[Records excerpted from a collection]
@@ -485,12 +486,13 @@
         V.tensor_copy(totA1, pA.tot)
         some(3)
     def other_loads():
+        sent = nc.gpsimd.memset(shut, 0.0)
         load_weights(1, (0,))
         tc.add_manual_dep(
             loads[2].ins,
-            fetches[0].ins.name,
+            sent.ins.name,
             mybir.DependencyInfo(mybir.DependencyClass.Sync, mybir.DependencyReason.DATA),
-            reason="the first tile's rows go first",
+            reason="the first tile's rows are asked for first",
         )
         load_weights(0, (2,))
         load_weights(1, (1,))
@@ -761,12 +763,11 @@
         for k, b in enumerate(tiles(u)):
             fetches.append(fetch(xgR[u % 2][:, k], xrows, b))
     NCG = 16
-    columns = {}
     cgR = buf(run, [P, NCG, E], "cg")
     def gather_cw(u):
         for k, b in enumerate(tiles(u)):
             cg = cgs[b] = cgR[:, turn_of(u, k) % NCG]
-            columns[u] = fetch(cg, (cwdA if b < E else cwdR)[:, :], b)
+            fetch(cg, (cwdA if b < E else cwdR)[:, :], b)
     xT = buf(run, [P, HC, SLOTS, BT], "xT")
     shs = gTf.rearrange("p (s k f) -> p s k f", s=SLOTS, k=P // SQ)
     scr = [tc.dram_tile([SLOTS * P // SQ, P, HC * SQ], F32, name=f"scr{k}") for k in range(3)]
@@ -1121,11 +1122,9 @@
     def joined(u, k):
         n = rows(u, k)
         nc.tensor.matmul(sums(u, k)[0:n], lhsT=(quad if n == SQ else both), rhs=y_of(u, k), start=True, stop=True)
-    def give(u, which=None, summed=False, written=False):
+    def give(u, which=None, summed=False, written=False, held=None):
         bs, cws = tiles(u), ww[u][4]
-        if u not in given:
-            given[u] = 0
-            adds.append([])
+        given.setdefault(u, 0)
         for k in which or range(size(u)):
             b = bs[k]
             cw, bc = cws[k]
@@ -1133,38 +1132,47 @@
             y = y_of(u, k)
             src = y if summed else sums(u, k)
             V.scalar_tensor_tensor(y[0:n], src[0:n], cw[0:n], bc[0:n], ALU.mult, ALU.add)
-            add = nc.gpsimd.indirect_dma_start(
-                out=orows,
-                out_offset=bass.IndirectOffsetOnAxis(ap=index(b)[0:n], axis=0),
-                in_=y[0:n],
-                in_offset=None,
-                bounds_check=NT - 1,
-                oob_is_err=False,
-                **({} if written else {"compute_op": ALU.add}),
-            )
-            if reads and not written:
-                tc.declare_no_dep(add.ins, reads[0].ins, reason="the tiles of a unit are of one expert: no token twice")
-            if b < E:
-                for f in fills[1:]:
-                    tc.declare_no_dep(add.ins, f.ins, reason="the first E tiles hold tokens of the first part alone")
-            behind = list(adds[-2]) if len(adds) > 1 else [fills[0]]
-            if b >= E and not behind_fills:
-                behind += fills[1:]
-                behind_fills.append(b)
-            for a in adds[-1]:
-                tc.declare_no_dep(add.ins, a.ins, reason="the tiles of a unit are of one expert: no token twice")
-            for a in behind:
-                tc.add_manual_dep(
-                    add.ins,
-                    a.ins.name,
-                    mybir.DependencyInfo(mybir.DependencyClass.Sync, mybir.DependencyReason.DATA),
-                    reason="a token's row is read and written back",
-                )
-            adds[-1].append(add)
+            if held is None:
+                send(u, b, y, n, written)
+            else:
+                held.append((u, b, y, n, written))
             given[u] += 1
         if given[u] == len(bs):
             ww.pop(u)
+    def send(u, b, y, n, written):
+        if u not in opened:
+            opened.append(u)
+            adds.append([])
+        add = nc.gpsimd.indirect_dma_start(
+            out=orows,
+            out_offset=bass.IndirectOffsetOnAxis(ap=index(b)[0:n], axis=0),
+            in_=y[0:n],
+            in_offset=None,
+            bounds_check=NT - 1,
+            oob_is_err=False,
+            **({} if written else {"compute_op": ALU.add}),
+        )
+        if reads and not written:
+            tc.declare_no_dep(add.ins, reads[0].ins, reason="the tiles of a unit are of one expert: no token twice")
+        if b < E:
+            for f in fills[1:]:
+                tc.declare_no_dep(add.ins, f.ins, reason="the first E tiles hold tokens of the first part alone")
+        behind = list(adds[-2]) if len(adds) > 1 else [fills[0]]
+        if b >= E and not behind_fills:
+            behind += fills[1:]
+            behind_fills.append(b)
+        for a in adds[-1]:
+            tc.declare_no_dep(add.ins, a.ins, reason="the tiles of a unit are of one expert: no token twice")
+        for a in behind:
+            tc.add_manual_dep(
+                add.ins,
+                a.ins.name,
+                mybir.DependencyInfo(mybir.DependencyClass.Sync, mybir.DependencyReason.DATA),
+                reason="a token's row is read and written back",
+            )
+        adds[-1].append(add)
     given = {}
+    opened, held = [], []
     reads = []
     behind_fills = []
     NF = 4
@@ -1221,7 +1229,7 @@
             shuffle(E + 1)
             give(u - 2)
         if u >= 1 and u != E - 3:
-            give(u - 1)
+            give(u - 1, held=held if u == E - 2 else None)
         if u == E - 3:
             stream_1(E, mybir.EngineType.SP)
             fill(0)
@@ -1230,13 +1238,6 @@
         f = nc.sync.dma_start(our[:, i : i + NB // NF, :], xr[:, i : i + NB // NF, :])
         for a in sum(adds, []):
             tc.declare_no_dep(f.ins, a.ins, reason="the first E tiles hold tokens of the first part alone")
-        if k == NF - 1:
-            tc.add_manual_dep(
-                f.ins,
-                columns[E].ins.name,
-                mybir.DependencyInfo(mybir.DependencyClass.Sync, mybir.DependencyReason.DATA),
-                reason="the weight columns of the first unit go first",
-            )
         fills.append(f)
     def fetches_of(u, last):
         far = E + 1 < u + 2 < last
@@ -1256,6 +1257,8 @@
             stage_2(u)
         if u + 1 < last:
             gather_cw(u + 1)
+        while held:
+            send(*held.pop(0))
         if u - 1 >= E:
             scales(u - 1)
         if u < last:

YOUR GOAL: Among the entries above, find every line holding "cwdR" and copy it.

WRITTEN ANSWER:
-            columns[u] = fetch(cg, (cwdA if b < E else cwdR)[:, :], b)
+            fetch(cg, (cwdA if b < E else cwdR)[:, :], b)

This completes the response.